The Ottoman state did convert major churches (e.g., Hagia Sophia), but this was not a universal or automatic policy. Many churches continued to operate under the millet system. The statement overgeneralizes Ottoman policy.

"Protestant pressure produced the Lukaris Confession embracing Calvinism."

While Cyril Lucaris was influenced by Reformed thought, his Confession (1629) was condemned by the Orthodox Church and never became official doctrine. It is more accurate to say he attempted to introduce Calvinist elements into Orthodoxy but failed.

"Jeremias II (1536–1595)... founded the Orthodox Patriarchate of Russia..."

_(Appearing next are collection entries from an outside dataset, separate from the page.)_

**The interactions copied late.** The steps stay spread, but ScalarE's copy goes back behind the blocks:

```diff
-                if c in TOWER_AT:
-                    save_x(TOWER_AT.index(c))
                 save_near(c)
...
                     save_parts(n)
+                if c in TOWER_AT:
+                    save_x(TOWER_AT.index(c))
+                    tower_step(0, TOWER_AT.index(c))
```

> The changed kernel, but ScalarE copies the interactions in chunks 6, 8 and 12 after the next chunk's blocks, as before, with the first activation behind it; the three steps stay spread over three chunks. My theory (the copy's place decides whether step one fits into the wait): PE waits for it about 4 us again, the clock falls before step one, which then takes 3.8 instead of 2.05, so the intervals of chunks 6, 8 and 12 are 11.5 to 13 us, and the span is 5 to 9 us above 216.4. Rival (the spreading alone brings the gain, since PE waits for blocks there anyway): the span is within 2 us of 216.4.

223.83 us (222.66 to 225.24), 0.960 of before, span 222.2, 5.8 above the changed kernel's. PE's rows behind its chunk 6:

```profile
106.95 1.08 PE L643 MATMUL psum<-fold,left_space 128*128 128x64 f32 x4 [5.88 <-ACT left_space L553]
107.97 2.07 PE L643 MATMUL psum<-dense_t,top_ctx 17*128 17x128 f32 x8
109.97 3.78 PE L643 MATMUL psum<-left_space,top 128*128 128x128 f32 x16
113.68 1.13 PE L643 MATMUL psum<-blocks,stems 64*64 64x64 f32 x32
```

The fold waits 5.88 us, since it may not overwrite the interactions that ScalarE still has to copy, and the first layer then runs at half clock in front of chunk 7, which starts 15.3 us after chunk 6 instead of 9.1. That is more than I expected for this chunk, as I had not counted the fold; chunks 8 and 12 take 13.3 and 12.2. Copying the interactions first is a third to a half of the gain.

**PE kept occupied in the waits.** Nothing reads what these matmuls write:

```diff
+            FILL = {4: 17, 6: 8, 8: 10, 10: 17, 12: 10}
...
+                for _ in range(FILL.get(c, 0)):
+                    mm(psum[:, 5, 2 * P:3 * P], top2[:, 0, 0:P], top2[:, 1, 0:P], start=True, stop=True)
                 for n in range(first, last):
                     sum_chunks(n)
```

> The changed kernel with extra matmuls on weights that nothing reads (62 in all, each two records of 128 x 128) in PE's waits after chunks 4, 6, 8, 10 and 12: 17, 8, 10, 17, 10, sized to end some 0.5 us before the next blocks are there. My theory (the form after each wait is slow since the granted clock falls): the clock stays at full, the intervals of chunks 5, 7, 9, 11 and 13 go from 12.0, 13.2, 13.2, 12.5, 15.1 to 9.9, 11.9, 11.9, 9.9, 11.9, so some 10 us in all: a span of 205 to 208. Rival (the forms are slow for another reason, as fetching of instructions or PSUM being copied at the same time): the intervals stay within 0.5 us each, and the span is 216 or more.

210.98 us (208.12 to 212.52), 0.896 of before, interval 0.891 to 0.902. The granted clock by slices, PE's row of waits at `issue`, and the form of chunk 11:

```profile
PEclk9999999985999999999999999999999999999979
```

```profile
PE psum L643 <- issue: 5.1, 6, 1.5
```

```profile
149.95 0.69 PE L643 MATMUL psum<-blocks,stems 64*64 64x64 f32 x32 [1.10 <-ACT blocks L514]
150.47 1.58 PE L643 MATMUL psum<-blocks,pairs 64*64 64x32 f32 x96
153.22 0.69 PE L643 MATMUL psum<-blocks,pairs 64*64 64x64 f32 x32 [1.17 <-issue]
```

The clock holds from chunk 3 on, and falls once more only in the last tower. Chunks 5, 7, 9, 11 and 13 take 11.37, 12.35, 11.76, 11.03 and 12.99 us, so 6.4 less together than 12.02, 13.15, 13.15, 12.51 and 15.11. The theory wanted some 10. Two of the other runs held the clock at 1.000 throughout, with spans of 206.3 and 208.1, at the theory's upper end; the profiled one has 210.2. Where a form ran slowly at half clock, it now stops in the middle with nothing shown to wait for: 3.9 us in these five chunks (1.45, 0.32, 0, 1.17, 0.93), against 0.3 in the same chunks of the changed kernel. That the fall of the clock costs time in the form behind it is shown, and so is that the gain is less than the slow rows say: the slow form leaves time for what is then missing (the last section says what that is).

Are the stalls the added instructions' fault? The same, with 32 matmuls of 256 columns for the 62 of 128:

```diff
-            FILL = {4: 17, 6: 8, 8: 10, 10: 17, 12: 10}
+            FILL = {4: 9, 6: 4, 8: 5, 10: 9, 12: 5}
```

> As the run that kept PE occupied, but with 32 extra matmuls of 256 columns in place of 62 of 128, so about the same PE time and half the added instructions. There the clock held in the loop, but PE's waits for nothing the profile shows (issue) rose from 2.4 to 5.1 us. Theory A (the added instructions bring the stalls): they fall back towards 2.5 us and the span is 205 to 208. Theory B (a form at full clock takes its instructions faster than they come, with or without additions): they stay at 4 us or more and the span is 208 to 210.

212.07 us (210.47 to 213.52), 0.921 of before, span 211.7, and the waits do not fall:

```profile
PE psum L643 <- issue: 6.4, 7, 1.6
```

Jeremias II recognized the existing Moscow patriarchate in 1589, raising it to canonical legitimacy, but he did not found it per se. The Russian Church had declared its independence earlier.

"The sixteenth-century success of Christianity in Japan was followed by severe repression, such as the crucifixion of the 26 Martyrs of Japan."

This is accurate, but incomplete. The martyrdom occurred in 1597, and broader persecution (including mass executions) intensified after 1614, with a full ban and underground survival (Kakure Kirishitan) afterward. The statement could better indicate the scope and chronology.

"The Catholic church became one of the largest holders of black slaves."

This is highly misleading. While individual church institutions, especially in Latin America, owned slaves (e.g., Jesuit missions, some monasteries), the claim that the Church as a whole was one of the largest slaveholders lacks strong quantitative evidence and should be significantly nuanced. It's better to state: "Some Catholic orders and institutions owned enslaved people, especially in colonial Latin America and Africa."

"Former slaves returned to West Africa 'with Bible in hand', founding Freetown..."

Freetown (Sierra Leone) was founded in 1787 by the British as a settlement for freed Black people from Britain and Nova Scotia. Many were Christian or became so later, but this happened over time. The idea that returnees founded it with evangelistic purpose simplifies a complex history involving British colonial authorities and philanthropy.

"Jesuits... working exclusively in the native language to form an 'agrarian collective'..."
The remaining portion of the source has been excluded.